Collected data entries
----
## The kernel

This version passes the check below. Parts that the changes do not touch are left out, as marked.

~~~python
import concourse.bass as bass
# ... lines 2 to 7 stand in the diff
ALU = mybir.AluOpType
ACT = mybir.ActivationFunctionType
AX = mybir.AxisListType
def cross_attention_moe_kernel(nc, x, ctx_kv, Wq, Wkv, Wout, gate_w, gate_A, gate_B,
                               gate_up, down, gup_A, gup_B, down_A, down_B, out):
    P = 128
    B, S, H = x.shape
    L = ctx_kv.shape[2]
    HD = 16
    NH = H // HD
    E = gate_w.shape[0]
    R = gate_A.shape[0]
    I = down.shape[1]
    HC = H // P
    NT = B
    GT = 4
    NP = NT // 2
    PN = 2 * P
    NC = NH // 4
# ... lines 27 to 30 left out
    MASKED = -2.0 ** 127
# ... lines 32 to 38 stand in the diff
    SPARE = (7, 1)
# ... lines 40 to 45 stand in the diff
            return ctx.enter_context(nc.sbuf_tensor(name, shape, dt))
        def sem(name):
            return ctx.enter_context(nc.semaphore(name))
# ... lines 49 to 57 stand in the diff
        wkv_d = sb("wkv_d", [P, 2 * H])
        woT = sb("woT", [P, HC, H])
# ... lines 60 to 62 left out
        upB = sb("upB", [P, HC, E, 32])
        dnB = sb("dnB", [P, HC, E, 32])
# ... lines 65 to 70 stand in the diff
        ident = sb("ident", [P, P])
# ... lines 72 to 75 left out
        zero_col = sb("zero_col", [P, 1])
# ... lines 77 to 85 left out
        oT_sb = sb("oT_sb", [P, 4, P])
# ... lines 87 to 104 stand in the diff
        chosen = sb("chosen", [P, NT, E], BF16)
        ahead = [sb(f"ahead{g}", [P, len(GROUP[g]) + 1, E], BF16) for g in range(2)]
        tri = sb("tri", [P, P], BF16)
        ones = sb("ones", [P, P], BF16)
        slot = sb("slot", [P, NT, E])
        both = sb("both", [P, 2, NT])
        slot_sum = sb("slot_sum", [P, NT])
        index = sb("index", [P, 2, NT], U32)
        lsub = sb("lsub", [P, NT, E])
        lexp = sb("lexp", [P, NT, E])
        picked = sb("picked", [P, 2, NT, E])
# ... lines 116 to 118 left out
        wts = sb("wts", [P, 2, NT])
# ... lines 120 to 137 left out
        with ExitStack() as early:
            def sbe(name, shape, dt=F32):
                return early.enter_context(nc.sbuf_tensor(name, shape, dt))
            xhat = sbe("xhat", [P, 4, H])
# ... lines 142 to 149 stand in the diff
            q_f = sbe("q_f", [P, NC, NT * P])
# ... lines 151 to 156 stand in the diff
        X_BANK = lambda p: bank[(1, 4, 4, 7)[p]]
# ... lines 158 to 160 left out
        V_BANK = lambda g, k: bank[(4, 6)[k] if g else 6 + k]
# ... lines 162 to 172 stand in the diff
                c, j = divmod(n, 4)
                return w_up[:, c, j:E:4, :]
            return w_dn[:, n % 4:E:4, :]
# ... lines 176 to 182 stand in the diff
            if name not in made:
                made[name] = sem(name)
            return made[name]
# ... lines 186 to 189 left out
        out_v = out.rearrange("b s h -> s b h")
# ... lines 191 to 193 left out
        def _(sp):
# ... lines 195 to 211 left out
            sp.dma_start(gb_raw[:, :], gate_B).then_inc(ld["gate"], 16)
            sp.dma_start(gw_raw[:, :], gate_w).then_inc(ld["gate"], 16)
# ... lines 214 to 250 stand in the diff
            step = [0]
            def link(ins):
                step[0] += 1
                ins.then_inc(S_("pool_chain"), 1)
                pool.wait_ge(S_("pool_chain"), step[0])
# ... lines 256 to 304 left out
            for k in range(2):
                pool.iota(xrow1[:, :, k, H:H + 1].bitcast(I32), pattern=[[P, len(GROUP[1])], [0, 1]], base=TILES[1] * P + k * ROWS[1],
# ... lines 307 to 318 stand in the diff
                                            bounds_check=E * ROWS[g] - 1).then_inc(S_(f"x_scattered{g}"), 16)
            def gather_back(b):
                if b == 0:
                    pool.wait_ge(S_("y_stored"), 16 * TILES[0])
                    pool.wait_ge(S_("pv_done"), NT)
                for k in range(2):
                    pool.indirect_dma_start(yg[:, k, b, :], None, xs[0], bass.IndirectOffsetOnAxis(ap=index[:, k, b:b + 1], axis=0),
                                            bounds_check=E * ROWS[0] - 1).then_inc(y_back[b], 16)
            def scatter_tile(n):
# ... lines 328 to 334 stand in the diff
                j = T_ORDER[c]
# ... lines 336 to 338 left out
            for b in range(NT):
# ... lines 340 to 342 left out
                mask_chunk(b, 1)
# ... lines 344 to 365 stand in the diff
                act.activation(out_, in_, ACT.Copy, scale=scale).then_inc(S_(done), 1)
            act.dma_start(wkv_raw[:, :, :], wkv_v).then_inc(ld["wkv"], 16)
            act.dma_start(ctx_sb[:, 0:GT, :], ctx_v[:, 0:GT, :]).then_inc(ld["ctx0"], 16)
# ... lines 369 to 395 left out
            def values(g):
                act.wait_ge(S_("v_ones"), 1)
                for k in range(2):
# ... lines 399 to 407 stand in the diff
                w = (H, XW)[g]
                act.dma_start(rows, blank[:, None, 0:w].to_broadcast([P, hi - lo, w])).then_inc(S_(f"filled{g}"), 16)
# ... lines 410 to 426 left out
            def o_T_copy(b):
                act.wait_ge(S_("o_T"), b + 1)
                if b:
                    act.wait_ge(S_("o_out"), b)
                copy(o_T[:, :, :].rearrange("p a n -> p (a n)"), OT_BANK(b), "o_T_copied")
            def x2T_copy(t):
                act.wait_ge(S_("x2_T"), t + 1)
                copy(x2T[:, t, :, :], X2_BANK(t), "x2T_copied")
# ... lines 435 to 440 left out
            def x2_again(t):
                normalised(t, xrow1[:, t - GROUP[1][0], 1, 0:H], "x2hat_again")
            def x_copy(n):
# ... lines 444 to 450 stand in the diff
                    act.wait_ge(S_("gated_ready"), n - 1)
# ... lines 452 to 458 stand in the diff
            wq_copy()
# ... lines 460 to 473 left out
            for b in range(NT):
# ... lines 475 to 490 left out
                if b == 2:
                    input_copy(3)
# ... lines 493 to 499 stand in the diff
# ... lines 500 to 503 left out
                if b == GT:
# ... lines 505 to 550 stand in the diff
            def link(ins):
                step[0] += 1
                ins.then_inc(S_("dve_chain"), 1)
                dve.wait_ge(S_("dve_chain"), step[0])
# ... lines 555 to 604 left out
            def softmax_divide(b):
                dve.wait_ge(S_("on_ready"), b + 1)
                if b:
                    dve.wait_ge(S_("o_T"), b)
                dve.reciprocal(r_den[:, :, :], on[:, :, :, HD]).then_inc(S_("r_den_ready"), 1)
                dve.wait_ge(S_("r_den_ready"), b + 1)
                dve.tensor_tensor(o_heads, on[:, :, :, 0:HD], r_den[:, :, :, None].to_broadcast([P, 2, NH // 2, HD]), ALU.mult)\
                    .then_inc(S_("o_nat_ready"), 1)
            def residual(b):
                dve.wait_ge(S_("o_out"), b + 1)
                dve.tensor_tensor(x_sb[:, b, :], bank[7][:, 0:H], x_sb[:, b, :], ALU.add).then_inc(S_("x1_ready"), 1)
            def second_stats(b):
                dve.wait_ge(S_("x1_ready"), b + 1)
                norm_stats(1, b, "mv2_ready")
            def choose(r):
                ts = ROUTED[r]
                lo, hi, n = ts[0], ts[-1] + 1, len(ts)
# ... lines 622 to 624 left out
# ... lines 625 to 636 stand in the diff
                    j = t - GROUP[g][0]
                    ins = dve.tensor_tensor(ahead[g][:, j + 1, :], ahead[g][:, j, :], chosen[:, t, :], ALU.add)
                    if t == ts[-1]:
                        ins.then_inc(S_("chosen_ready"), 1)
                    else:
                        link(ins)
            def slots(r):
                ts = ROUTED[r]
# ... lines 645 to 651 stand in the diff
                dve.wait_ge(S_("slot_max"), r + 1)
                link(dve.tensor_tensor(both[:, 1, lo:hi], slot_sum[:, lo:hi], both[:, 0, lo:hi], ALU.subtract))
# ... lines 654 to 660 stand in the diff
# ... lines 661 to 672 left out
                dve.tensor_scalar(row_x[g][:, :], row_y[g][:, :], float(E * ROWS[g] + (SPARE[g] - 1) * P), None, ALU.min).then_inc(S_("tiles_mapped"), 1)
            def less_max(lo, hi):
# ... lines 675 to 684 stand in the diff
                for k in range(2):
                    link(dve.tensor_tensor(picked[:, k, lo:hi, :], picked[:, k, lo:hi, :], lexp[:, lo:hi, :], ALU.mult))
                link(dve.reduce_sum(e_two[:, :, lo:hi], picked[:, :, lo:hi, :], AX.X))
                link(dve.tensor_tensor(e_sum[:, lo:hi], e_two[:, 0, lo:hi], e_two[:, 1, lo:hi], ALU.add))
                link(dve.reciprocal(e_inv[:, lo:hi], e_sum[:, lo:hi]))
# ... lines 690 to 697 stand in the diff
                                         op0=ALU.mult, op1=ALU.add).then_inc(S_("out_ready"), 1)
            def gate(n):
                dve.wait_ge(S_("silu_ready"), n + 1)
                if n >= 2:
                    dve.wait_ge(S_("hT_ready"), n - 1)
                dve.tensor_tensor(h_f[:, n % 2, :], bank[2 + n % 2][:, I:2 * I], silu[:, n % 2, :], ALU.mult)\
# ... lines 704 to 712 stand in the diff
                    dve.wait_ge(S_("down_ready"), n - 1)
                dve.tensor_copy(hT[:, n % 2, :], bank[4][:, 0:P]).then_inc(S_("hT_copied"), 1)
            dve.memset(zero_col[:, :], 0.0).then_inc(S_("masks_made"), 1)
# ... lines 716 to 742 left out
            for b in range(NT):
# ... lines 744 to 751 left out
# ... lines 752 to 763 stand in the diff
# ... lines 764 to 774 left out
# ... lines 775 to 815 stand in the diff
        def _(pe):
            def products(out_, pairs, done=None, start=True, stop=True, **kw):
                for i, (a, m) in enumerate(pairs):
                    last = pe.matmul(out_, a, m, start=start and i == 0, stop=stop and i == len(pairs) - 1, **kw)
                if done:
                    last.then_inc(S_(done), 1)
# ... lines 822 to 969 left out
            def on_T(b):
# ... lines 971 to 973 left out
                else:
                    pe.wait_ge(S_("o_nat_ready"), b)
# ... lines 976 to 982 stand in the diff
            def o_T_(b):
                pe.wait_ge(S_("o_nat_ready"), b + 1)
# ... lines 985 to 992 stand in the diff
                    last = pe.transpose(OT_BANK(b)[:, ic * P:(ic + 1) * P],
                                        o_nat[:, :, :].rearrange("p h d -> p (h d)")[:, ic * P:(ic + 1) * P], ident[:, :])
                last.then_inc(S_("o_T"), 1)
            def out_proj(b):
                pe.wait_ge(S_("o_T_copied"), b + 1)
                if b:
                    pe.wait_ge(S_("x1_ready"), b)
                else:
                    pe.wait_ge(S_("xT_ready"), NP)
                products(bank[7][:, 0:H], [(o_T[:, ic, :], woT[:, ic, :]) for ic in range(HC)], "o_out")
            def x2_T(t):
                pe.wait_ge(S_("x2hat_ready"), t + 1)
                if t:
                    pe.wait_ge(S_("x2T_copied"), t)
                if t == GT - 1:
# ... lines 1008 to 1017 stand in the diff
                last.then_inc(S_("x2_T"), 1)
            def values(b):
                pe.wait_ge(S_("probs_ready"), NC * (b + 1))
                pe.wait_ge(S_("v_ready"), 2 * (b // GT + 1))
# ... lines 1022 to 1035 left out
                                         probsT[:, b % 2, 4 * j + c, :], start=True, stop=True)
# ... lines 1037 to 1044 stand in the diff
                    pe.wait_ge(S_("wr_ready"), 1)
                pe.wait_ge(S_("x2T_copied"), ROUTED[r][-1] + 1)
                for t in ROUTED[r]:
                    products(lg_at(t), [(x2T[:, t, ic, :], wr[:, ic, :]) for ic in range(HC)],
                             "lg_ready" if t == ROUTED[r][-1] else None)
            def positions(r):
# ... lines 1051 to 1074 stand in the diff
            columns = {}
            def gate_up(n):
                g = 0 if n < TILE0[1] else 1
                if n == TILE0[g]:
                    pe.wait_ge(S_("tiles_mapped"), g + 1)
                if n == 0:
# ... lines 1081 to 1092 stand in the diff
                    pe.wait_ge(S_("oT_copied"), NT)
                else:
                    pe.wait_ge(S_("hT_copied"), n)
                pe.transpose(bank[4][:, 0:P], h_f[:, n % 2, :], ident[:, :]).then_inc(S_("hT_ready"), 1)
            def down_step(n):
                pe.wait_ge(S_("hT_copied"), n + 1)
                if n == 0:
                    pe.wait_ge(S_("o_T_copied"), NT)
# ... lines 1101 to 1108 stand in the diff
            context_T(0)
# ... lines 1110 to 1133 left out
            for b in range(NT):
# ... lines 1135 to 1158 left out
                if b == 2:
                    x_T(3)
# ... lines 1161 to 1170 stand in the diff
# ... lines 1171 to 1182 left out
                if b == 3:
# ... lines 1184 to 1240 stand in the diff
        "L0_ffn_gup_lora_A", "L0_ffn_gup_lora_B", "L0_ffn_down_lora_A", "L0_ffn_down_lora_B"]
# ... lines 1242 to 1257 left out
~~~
----
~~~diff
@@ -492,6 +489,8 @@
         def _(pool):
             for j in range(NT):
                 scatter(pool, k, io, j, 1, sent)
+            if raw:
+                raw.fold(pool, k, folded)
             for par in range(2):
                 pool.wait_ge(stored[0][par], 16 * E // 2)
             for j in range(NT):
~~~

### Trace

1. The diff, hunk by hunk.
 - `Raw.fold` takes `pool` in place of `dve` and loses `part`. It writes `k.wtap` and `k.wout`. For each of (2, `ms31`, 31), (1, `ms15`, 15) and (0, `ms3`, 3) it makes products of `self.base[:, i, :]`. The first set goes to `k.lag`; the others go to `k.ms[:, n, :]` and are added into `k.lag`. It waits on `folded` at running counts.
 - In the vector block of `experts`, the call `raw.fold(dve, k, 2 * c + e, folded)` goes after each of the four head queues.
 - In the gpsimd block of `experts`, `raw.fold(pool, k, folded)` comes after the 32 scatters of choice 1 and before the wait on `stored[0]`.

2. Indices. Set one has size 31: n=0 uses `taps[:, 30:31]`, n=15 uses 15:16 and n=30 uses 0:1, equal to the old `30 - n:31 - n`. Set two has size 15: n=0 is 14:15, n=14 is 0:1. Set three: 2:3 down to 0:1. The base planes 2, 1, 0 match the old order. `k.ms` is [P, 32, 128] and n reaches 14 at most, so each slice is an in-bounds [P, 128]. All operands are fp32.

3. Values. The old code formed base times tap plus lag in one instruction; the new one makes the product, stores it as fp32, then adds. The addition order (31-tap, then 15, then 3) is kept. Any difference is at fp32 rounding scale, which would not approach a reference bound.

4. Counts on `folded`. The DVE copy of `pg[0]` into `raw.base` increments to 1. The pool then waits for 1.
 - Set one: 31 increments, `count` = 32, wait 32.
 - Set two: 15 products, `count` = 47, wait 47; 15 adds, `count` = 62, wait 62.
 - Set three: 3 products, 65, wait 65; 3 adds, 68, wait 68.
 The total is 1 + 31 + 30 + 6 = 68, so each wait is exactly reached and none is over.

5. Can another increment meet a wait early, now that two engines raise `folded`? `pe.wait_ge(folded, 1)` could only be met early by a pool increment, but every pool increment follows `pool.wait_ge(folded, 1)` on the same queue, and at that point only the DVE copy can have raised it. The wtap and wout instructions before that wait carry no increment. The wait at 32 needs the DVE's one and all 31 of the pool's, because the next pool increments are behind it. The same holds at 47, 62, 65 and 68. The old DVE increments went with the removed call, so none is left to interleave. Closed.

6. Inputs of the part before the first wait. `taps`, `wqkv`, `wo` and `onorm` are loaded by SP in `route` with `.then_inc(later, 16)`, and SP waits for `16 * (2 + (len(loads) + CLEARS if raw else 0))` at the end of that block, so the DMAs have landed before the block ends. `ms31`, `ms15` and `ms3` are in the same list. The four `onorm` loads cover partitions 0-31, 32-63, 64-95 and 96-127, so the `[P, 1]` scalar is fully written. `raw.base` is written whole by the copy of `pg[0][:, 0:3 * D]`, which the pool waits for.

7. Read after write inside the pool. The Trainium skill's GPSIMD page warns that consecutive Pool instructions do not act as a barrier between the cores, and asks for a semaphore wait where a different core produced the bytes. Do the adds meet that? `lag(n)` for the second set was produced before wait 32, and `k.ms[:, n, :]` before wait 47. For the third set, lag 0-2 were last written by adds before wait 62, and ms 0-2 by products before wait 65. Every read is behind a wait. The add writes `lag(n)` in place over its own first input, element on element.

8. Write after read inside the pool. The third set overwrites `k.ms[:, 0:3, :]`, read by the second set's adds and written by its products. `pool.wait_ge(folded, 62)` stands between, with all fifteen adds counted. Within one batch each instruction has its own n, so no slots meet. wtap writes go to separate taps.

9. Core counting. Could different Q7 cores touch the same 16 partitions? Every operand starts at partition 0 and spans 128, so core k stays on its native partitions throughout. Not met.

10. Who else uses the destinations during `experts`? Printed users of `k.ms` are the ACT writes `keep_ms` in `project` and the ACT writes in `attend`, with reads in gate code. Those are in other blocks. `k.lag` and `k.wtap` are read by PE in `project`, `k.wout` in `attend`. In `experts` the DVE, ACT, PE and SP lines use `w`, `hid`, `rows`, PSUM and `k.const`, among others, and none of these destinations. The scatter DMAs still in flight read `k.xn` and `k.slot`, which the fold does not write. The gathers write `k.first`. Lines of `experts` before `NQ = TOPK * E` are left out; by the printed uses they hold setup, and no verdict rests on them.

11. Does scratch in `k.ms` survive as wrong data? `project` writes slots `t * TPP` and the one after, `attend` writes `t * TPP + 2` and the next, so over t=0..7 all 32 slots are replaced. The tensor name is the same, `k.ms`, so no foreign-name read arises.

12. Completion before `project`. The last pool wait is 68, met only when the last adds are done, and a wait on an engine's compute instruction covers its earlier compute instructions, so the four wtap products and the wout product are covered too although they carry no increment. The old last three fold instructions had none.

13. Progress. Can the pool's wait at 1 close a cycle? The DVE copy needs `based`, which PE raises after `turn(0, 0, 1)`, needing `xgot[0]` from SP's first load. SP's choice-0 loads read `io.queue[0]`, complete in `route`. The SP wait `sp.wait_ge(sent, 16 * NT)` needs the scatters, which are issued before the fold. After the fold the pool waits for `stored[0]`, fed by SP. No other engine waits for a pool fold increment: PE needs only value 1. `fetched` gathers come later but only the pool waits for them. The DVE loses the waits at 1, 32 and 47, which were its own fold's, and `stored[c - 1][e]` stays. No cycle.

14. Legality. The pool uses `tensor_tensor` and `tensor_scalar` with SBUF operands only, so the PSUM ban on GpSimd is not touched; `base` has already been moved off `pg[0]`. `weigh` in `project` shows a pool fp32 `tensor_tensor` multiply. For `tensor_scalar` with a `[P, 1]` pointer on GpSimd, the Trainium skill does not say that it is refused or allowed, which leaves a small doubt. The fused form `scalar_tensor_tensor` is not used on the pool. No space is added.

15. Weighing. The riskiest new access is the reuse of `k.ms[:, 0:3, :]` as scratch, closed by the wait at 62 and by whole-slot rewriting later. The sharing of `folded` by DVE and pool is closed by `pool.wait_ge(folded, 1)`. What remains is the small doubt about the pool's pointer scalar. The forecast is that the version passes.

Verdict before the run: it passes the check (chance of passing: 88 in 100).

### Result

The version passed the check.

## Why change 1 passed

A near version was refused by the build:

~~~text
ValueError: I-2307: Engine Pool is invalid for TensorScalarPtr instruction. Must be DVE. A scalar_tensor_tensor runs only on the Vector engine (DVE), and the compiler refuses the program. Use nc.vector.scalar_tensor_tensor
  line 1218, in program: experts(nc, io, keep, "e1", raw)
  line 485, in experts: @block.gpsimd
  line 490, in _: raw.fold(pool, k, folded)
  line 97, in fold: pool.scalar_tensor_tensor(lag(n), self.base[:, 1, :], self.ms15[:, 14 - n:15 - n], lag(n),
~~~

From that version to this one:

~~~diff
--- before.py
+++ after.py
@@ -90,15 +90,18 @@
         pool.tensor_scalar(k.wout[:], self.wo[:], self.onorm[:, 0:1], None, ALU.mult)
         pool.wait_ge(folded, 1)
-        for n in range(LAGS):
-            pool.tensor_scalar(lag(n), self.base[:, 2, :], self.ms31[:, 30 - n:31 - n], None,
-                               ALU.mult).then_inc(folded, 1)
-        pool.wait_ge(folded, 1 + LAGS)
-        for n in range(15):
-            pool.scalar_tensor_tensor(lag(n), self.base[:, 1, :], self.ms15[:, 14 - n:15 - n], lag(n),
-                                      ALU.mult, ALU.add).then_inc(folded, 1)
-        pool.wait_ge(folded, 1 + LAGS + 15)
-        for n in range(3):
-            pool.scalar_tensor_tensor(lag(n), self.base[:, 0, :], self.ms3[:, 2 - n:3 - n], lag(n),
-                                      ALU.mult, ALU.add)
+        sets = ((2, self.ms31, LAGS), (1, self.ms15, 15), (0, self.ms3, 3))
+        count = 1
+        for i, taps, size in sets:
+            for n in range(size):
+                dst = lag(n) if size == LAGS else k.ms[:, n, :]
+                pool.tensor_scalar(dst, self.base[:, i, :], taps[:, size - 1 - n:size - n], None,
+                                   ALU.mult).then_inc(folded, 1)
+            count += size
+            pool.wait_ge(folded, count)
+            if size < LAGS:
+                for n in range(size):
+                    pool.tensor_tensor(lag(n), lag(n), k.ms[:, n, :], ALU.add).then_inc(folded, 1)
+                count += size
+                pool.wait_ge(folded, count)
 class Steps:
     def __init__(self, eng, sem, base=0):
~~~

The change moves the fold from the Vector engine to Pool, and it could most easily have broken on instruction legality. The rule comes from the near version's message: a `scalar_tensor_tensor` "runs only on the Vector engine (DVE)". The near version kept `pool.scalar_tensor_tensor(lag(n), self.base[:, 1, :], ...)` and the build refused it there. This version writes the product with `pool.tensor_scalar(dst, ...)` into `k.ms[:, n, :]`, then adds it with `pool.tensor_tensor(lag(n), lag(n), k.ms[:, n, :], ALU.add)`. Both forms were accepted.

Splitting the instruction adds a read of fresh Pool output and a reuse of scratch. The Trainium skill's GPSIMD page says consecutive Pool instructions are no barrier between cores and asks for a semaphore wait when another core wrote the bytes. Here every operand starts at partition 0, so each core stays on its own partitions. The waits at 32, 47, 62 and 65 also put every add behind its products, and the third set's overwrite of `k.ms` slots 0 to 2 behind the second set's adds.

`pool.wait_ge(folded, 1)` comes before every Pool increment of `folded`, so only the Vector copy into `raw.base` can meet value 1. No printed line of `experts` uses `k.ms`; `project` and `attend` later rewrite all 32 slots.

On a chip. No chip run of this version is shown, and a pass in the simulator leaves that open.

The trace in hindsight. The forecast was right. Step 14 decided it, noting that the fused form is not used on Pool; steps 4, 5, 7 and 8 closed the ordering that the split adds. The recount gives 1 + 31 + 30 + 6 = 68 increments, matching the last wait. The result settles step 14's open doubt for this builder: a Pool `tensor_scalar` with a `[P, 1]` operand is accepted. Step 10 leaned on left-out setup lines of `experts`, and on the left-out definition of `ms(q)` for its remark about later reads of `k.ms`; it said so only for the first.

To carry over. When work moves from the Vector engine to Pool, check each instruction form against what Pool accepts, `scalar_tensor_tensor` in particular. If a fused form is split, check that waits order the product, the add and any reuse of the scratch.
----
Go through the lines above and copy any that contain "operands".

2. Indices. Set one has size 31: n=0 uses `taps[:, 30:31]`, n=15 uses 15:16 and n=30 uses 0:1, equal to the old `30 - n:31 - n`. Set two has size 15: n=0 is 14:15, n=14 is 0:1. Set three: 2:3 down to 0:1. The base planes 2, 1, 0 match the old order. `k.ms` is [P, 32, 128] and n reaches 14 at most, so each slice is an in-bounds [P, 128]. All operands are fp32.
14. Legality. The pool uses `tensor_tensor` and `tensor_scalar` with SBUF operands only, so the PSUM ban on GpSimd is not touched; `base` has already been moved off `pg[0]`. `weigh` in `project` shows a pool fp32 `tensor_tensor` multiply. For `tensor_scalar` with a `[P, 1]` pointer on GpSimd, the Trainium skill does not say that it is refused or allowed, which leaves a small doubt. The fused form `scalar_tensor_tensor` is not used on the pool. No space is added.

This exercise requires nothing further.